Ce qui était très exagéré et bien trop généreux. La plupart d’entre eux, la piétaille, n’en faisait pas partie. Mais tous aspiraient à en être. Là-haut, chez les importants, on les traitait gentiment bien qu’avec un peu de condescendance : ils étaient utiles car ils faisaient nombre. Mais de là à les laisser rentrer dans les salons ou le caviar était roi... Ils mangeaient donc du hachis-parmentier à l’office avec le personnel domestique.

Ces années-là furent appelées les années Mitterrand. Il eut été plus juste de dire les années United Colours of Benetton. Une série d’affiches réalisées par Toscani en fut le symbole. On y voyait une main noire et une main blanche reliées par des menottes. Le métissage et le mélange s’imposèrent alors comme le code obligé d’un savoir-vivre nécessairement coloré, foncé, ou basané. En ces années-là, la fête battait son plein. Alcool et coke cohabitaient sous le regard amusé et un peu méprisant de François Mitterrand.

Les princes de l’époque se conformaient à ce qui était mode et in. D’autant plus facilement que c’est eux qui disaient ce qui devait être mode et in. Ils avaient fait leur la devise suivante : « un homme qui ne sort pas avec une fille noire ou arabe est un raté ». Et c’est le pubard qui devint le personnage central de ce grouillement avide de fringues, de reconnaissance et de notoriété. Vaniteux, car couvert de filles et d’argent, il plastronnait, couvé amoureusement par des regards respectueux et envieux.

N’était-il pas à sa façon un intellectuel ? Il écrivait ! Des slogans certes. Mais ils étaient à la portée, car courts, de leurs admirateurs. En plus, ils faisaient vendre et rapportaient de l’argent.
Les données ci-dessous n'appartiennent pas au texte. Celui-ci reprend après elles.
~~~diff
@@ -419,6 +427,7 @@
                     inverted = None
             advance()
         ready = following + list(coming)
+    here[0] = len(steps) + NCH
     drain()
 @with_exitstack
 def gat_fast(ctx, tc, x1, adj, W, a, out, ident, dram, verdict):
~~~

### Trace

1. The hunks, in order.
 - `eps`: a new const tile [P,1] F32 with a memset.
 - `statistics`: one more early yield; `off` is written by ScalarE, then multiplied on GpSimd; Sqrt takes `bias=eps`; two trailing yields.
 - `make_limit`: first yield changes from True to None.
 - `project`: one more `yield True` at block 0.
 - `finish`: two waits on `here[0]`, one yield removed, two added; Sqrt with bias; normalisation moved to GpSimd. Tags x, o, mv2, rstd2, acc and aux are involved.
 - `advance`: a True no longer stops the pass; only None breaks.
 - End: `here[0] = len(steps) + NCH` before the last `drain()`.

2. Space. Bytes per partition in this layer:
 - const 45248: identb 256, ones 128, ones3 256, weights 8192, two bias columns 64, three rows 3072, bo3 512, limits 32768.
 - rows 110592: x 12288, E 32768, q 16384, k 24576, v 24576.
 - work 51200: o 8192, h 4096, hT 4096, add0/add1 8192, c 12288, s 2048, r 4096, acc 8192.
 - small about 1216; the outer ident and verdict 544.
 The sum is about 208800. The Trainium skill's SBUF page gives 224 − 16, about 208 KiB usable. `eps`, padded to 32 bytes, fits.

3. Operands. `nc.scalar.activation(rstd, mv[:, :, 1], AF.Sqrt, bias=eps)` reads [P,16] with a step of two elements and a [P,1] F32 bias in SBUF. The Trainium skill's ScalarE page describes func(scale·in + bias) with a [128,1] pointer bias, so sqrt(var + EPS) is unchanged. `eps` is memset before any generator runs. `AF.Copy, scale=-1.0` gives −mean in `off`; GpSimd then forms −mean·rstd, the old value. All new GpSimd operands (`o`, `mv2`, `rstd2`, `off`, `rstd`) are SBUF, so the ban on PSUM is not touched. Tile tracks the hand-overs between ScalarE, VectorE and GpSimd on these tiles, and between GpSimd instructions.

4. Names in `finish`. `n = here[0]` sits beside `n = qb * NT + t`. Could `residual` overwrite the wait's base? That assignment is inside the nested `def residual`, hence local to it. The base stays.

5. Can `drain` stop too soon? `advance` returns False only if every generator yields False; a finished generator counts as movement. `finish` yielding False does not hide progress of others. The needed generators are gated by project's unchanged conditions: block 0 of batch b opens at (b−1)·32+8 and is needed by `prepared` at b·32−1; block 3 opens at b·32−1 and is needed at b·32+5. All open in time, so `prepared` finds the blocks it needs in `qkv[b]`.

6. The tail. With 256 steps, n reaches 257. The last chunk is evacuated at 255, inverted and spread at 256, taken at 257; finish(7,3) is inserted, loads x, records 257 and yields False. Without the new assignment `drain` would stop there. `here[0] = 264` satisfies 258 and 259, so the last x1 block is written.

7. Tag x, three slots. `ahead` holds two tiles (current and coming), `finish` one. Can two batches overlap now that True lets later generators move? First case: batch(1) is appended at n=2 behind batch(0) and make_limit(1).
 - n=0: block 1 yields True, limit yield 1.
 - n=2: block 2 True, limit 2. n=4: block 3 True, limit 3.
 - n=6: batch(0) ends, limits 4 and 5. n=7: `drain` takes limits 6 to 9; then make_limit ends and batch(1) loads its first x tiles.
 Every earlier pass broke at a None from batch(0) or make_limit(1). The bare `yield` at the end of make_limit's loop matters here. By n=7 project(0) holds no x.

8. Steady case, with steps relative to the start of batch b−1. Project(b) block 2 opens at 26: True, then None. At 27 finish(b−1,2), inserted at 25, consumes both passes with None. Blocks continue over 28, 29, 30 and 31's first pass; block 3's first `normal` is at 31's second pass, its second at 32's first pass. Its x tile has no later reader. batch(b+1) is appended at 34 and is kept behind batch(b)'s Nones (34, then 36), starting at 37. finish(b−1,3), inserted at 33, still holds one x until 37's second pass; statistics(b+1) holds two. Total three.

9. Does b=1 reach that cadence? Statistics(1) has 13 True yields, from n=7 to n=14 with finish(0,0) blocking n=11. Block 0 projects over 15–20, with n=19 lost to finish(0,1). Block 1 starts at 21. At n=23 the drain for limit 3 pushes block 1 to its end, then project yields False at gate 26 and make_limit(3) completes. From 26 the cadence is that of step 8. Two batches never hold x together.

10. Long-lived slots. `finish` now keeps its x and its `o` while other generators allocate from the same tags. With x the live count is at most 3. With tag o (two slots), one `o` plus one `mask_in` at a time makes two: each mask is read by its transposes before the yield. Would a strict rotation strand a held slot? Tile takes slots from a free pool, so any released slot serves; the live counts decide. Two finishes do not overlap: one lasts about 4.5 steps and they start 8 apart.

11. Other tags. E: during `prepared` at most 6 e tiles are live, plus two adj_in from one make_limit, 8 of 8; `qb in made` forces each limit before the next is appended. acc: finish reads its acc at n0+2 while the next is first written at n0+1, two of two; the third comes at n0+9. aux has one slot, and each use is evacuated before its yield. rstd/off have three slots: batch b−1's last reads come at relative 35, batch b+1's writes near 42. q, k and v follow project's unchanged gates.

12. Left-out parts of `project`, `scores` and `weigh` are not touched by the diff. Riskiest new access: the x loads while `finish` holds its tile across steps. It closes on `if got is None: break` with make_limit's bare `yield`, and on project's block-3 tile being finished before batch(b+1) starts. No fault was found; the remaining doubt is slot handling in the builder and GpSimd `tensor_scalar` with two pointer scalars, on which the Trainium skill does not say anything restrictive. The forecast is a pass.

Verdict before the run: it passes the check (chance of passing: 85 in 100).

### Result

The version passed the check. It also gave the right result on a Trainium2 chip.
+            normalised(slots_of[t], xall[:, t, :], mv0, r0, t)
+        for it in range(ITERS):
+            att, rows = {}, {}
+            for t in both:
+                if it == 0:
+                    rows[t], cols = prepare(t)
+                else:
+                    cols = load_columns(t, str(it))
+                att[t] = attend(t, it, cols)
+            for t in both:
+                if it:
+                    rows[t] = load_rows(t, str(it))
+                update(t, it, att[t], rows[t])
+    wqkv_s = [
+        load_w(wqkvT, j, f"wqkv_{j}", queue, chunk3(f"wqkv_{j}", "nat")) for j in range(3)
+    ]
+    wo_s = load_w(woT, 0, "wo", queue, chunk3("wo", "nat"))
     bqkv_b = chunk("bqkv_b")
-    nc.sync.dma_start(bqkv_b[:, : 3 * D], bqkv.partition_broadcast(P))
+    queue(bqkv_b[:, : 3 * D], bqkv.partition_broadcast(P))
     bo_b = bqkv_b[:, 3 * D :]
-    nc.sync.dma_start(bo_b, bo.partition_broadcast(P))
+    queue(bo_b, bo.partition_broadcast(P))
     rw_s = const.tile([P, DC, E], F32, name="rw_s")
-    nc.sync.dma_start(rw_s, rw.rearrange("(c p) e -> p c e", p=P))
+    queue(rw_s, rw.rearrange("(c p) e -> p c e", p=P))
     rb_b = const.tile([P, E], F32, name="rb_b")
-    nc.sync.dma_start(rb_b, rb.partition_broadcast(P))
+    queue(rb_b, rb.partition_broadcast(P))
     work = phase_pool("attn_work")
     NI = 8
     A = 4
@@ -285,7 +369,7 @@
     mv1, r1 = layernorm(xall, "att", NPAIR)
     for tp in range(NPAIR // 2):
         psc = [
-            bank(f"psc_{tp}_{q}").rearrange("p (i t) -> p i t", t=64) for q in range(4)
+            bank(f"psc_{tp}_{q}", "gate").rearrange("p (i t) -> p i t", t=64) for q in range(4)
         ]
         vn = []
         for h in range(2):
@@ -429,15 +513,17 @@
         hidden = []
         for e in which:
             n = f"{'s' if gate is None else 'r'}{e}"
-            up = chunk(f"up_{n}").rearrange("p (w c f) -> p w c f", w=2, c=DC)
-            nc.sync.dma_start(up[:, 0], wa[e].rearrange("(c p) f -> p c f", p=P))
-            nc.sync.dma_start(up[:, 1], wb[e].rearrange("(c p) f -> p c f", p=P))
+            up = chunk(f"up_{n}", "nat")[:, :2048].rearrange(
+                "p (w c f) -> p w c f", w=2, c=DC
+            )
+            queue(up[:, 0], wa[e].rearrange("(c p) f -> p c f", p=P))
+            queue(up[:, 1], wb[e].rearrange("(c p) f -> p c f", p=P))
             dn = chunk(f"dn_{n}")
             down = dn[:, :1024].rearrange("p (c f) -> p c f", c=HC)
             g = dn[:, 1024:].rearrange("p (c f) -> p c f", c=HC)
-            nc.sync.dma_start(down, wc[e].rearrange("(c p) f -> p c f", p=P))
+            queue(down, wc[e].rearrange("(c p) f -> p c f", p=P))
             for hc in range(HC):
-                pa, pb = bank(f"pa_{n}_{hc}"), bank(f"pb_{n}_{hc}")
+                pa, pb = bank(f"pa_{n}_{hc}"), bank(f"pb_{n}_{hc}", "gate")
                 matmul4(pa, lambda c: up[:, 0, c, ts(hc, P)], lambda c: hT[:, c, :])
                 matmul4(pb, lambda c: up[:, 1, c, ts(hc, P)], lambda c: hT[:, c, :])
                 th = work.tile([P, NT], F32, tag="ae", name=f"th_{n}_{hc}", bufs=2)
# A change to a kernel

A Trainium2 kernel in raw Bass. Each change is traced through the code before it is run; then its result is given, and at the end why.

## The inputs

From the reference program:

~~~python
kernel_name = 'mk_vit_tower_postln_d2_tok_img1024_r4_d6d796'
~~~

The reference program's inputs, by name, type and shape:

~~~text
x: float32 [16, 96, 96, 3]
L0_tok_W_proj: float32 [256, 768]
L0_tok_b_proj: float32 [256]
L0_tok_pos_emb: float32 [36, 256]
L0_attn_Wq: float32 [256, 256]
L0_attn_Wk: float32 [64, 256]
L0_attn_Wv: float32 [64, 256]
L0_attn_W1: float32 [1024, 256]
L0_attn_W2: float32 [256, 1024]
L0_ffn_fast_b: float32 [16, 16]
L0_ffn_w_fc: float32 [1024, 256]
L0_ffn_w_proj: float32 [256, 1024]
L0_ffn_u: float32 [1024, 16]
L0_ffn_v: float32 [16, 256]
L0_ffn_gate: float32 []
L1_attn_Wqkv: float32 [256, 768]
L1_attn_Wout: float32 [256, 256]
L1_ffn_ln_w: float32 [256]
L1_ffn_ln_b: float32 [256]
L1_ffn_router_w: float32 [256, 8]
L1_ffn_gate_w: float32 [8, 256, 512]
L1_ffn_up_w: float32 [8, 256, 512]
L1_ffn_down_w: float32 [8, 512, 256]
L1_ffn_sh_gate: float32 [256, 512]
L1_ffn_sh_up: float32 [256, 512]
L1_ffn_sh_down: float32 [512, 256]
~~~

Et dans ce milieu, le fric était roi. On aimait la musique, la danse et la frime. On était bien sapé. Et ce n’est pas par hasard si SOS Racisme créé pour contrer le Front National et pour servir de pouponnière au Parti socialiste se fit d’abord connaître par des concerts. On aimait l’autre, l’ex-colonisé, béatifié par la souffrance de ses ascendants. Et on méprisait les siens. Un Européen mort... comme écrivait Sartre. Le Français était un beauf, campé pour l’éternité dans sa laideur par Cabu.

Extrait de Les Batards de Sartre, de Benoit Rayski, Editions Pierre-Guillaume de Roux, 2018.